[Data to process — start]

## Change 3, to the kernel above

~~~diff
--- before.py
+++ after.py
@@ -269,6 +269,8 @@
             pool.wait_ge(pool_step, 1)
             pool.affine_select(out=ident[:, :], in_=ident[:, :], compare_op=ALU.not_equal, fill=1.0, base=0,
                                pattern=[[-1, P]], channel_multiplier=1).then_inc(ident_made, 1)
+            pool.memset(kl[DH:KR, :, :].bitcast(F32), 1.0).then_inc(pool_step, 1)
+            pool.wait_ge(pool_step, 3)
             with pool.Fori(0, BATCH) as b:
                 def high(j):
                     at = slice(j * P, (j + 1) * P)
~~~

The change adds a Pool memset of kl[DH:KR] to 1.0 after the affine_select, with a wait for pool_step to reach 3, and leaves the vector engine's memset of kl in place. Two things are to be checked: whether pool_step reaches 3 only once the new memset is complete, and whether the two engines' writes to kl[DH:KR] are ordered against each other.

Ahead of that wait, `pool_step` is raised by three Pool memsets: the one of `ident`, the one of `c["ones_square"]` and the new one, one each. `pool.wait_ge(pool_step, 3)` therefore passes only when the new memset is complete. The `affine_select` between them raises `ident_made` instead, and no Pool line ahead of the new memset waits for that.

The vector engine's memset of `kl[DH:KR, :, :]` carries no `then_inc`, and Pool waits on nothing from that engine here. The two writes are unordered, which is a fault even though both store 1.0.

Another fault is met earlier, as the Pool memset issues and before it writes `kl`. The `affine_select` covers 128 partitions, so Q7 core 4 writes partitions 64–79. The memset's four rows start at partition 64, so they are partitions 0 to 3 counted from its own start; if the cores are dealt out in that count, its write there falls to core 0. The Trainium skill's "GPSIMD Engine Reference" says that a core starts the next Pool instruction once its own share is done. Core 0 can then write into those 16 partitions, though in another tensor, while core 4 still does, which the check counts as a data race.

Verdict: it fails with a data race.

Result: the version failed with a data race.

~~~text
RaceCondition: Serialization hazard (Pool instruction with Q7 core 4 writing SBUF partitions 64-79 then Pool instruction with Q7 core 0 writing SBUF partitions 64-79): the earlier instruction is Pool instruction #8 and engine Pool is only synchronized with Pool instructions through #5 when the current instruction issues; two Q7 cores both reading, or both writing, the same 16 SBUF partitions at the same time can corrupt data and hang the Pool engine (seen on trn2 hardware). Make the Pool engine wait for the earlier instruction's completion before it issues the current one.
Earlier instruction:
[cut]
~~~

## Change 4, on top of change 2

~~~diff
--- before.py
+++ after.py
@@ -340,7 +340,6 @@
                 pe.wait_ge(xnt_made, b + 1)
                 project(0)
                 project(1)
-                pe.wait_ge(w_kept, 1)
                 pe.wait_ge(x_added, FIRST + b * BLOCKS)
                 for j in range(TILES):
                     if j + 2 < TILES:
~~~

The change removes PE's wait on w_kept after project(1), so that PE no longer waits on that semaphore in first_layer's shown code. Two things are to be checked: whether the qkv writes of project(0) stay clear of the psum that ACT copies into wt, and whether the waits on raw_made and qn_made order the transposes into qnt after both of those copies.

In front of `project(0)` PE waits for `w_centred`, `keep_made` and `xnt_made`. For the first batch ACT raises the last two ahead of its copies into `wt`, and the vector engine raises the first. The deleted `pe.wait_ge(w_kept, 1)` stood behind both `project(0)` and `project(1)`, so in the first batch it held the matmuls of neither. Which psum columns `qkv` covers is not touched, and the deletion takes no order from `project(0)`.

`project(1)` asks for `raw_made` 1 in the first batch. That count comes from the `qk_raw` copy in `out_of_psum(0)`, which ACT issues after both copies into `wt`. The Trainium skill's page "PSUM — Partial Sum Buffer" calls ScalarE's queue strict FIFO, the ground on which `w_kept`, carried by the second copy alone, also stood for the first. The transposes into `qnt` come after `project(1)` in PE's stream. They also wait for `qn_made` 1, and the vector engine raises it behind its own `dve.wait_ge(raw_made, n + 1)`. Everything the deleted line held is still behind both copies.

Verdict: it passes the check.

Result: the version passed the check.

[Data to process — finish]
[Data to process — start]

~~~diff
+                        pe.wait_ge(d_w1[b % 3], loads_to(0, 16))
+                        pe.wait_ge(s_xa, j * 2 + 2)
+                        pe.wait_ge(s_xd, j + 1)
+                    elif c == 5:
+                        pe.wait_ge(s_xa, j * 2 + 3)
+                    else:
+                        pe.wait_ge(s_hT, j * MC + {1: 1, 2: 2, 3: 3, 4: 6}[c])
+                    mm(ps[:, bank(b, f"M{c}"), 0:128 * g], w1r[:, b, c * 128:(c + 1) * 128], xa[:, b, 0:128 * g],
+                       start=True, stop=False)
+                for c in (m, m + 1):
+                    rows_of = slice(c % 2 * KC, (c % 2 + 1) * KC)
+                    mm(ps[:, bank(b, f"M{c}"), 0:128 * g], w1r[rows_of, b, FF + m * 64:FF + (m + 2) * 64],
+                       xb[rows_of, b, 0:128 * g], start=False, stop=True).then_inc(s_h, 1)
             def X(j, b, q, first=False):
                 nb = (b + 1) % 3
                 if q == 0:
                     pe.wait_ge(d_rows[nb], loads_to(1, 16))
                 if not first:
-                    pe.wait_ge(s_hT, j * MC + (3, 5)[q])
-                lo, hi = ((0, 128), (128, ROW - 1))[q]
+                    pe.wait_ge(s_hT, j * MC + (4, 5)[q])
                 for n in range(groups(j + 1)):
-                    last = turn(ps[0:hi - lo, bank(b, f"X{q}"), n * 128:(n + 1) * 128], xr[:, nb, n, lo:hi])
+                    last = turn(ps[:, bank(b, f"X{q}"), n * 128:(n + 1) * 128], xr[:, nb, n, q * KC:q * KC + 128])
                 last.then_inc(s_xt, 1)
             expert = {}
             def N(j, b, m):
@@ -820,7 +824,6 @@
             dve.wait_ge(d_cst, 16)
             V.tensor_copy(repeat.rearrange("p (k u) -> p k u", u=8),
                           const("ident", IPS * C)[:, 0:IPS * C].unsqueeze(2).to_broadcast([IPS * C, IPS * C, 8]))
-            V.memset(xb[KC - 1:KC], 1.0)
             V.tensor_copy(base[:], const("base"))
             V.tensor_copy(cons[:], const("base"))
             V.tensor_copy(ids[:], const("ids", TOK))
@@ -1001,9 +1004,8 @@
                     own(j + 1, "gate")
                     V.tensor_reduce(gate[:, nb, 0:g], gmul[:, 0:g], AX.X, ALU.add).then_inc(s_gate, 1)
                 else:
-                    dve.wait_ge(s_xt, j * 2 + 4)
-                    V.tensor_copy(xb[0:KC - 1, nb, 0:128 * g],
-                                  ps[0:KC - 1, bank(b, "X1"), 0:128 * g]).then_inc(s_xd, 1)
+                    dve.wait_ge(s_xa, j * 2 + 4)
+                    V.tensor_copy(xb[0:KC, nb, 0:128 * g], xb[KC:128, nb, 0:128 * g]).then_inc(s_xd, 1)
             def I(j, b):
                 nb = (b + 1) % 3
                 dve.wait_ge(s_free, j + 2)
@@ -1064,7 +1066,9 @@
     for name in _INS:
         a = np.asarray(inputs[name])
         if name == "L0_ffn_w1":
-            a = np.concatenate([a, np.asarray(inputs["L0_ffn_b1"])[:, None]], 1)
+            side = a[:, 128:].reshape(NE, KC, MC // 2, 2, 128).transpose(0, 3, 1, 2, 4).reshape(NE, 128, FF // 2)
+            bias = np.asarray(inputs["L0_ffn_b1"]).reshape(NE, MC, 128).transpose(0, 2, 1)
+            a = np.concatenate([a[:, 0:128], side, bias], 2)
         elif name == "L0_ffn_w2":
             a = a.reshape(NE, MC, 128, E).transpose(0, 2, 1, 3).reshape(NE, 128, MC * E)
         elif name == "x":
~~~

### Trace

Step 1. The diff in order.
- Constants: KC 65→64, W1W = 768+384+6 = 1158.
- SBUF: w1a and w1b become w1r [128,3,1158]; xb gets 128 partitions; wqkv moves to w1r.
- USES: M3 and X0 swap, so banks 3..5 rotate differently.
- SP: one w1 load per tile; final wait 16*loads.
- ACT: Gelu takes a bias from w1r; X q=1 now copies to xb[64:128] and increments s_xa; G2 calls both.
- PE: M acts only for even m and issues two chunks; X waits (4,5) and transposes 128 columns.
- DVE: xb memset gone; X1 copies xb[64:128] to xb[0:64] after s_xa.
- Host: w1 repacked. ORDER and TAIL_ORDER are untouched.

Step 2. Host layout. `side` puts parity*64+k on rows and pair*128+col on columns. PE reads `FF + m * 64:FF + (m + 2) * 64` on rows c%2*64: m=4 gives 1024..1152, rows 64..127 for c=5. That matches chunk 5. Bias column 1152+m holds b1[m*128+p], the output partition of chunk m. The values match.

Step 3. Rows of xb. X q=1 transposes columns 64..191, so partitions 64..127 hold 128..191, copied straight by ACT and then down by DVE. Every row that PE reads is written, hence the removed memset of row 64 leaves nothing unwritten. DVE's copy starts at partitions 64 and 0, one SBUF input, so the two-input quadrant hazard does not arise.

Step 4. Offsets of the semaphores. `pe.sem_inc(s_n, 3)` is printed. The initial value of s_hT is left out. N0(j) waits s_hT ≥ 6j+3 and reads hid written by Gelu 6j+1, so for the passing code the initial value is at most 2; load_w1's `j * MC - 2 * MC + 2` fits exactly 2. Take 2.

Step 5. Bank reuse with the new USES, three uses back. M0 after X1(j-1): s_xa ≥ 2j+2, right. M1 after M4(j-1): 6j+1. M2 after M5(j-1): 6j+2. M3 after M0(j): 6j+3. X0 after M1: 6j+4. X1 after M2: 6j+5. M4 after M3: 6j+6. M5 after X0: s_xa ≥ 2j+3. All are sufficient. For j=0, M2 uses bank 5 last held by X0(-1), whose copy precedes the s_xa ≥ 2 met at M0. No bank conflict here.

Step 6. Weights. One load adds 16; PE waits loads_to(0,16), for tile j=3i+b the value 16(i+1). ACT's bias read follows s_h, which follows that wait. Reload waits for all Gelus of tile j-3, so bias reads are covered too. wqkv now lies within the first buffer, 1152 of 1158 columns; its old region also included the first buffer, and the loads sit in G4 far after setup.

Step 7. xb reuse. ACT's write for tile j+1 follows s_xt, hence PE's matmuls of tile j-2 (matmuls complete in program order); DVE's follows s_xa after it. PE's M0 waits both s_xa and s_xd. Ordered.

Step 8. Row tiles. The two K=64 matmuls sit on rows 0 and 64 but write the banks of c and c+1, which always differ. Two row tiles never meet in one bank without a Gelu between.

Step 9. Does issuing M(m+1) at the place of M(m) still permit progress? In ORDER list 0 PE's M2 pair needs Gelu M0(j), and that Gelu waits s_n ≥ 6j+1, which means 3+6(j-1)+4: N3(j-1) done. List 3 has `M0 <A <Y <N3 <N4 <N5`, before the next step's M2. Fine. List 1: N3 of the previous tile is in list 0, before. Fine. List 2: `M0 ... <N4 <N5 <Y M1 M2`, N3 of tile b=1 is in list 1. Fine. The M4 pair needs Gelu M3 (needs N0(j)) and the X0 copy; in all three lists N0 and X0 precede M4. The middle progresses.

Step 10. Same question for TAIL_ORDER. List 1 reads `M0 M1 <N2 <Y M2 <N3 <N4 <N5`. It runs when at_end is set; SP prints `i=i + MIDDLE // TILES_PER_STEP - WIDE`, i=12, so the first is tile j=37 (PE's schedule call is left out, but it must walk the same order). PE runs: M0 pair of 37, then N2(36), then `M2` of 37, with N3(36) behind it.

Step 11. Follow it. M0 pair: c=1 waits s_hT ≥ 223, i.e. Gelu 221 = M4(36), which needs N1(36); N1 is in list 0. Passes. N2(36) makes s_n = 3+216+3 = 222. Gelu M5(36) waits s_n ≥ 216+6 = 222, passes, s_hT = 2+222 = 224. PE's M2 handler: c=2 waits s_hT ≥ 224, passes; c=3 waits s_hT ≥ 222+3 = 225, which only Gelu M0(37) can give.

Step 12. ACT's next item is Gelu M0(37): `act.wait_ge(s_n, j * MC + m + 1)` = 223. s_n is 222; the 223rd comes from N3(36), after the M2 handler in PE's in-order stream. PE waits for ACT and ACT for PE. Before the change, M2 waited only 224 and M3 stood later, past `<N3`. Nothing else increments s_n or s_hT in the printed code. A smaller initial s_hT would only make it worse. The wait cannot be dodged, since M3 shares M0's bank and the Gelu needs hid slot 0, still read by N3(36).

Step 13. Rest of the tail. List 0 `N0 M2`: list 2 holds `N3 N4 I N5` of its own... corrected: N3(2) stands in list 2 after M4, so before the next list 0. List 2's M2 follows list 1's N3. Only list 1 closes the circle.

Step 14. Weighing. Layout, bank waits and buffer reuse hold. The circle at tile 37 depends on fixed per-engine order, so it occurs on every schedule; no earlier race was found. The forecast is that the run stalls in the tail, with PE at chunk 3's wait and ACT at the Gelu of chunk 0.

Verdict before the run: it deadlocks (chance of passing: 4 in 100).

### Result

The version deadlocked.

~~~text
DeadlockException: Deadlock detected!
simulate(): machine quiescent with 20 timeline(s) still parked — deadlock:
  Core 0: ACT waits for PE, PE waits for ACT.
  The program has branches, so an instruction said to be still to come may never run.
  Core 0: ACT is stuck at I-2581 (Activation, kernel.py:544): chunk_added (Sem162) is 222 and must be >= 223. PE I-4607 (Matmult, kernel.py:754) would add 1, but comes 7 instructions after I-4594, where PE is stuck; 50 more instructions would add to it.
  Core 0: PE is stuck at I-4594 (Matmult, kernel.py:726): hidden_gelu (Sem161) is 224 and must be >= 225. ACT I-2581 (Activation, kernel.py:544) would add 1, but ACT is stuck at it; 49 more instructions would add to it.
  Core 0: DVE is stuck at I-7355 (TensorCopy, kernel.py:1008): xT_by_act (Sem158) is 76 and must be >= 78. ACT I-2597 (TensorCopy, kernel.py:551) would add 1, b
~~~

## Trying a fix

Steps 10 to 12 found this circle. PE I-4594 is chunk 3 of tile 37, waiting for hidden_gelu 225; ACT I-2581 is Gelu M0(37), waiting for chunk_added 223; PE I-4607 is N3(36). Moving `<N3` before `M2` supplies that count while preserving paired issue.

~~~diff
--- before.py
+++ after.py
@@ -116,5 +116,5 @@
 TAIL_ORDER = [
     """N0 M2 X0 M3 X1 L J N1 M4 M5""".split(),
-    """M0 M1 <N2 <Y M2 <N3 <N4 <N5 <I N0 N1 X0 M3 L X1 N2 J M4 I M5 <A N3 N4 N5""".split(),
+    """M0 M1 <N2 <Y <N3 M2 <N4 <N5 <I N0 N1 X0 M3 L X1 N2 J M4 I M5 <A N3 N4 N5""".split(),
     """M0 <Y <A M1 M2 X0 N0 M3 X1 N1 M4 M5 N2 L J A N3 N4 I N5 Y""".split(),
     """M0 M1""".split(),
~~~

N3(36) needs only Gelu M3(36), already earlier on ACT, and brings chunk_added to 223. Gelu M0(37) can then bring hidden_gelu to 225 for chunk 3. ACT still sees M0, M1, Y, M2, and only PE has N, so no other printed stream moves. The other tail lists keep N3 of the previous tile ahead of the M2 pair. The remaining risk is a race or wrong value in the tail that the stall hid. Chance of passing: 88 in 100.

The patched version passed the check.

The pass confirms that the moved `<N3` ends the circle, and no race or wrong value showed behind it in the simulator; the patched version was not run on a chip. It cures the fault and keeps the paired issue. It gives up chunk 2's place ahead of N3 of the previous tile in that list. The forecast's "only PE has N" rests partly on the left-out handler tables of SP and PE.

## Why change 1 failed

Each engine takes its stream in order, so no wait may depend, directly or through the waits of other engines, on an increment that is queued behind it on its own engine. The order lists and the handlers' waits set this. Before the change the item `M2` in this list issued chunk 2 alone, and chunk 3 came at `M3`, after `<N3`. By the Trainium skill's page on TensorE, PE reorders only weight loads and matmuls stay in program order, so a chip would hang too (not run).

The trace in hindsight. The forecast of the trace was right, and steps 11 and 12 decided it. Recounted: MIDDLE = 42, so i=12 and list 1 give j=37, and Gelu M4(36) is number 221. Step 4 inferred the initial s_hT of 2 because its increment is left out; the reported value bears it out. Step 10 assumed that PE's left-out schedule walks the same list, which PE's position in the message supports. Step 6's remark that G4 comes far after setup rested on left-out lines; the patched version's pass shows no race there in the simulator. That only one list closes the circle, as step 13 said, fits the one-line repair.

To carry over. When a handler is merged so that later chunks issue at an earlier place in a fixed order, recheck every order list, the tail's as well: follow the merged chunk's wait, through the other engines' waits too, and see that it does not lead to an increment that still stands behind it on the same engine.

[Data to process — finish]
[Data to process — start]

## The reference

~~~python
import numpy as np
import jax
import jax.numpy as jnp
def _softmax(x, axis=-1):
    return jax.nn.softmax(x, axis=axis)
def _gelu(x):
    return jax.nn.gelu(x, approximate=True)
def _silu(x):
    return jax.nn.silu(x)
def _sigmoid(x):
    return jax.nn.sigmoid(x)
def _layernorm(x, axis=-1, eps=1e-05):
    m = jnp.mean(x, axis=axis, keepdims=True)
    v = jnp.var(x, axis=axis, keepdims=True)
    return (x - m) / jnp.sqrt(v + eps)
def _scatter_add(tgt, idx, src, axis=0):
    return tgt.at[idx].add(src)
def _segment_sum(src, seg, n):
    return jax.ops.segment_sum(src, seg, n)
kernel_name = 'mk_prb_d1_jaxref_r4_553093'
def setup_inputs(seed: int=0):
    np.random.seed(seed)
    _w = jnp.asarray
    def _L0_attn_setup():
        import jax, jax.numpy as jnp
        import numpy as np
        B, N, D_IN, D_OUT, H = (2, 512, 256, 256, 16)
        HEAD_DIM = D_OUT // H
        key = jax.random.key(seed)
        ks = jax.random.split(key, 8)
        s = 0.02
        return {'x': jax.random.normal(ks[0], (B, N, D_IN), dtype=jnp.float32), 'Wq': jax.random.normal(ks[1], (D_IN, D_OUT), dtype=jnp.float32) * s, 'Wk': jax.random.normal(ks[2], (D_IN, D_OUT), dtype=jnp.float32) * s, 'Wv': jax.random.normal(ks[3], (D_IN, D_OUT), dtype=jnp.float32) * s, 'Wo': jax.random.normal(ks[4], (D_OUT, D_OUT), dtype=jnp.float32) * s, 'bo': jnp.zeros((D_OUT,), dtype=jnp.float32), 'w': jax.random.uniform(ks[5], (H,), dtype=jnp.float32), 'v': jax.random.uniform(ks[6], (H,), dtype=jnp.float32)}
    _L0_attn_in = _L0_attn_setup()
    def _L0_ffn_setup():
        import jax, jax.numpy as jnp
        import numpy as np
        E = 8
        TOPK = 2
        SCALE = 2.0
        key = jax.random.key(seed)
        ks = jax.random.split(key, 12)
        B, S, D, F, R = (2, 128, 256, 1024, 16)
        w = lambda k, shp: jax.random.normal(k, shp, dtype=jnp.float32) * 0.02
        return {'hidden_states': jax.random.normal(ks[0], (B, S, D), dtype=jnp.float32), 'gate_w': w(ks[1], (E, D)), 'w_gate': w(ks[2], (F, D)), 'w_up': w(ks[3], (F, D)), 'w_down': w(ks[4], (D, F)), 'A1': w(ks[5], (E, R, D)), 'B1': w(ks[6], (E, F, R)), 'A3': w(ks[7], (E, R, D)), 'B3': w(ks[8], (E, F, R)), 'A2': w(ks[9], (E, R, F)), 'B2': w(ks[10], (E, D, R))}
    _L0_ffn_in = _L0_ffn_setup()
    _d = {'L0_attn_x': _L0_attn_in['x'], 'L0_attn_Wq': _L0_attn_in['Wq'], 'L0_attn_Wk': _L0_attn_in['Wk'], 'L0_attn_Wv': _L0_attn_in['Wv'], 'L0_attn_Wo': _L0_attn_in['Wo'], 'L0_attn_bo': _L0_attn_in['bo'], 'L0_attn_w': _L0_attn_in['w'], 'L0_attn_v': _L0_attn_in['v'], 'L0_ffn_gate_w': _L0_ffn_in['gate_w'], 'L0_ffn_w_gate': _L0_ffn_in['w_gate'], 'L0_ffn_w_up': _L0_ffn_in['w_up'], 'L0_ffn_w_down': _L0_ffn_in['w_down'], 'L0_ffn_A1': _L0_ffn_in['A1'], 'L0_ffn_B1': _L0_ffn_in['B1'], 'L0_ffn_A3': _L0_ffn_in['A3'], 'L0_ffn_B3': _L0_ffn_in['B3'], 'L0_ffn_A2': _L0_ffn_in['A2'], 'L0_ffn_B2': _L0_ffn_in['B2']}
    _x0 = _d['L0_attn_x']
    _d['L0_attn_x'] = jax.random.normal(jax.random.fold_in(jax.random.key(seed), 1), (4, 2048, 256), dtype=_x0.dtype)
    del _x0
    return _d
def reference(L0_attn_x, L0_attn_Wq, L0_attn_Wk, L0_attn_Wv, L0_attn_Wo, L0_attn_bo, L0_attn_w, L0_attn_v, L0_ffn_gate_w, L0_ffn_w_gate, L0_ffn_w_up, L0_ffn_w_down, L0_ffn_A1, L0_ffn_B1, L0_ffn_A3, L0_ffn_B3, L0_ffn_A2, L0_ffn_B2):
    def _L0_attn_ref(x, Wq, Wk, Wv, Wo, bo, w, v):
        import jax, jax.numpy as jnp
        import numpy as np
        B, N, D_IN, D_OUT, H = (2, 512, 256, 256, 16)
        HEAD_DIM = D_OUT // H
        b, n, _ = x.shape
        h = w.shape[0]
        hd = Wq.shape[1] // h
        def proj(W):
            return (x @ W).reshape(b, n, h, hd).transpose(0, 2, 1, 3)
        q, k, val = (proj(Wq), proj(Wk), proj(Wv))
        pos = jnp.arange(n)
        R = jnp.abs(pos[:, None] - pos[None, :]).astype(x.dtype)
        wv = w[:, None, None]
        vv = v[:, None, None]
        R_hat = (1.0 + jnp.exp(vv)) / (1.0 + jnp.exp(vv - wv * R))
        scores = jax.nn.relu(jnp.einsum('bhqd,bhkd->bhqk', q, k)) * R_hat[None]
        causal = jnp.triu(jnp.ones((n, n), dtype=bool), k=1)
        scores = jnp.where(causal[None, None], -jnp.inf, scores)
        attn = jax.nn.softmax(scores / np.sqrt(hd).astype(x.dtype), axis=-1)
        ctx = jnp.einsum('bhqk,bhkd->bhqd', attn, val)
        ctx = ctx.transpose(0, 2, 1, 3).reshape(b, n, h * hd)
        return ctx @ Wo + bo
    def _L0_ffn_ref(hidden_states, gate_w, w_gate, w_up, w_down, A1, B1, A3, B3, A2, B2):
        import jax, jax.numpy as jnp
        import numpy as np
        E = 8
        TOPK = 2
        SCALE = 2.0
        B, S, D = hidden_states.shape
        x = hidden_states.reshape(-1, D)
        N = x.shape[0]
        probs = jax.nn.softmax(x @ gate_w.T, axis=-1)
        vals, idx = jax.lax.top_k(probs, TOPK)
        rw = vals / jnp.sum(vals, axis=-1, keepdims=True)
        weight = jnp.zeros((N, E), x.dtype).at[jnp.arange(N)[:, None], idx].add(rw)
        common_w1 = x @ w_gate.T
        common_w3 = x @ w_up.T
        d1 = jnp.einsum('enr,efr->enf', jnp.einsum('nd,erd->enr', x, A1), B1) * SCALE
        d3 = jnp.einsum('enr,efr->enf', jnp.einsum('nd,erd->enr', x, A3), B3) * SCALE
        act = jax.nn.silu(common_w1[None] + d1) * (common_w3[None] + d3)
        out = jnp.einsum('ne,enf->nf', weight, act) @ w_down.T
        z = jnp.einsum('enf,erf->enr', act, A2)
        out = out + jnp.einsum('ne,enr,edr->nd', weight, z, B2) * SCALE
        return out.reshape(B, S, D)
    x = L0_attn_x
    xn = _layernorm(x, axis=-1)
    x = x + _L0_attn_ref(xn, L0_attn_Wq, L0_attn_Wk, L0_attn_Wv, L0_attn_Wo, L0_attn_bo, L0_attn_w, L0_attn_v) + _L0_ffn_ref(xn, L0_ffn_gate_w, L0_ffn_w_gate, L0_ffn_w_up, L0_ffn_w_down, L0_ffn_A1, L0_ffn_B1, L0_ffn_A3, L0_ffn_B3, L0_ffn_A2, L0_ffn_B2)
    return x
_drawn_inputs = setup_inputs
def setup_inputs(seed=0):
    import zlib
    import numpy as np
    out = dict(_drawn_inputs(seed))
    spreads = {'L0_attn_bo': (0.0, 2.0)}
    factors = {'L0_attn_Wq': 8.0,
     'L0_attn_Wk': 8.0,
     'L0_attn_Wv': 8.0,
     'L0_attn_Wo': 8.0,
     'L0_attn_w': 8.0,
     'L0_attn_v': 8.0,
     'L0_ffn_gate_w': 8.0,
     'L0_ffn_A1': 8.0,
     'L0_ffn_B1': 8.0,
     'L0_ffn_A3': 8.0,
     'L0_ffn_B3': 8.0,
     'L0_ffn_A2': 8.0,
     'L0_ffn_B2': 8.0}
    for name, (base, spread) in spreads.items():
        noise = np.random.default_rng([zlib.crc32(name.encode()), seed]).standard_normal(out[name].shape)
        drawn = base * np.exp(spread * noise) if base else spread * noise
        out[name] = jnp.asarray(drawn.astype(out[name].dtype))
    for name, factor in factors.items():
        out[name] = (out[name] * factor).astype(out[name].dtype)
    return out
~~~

[Data to process — finish]

Look through the material above and print exactly the lines from the one containing "- DVE: xb memset" to the one containing "Step 2. Host", both included, and nothing more.

▸ Response to the exercise:
- DVE: xb memset gone; X1 copies xb[64:128] to xb[0:64] after s_xa.
- Host: w1 repacked. ORDER and TAIL_ORDER are untouched.

Step 2. Host layout. `side` puts parity*64+k on rows and pair*128+col on columns. PE reads `FF + m * 64:FF + (m + 2) * 64` on rows c%2*64: m=4 gives 1024..1152, rows 64..127 for c=5. That matches chunk 5. Bias column 1152+m holds b1[m*128+p], the output partition of chunk m. The values match.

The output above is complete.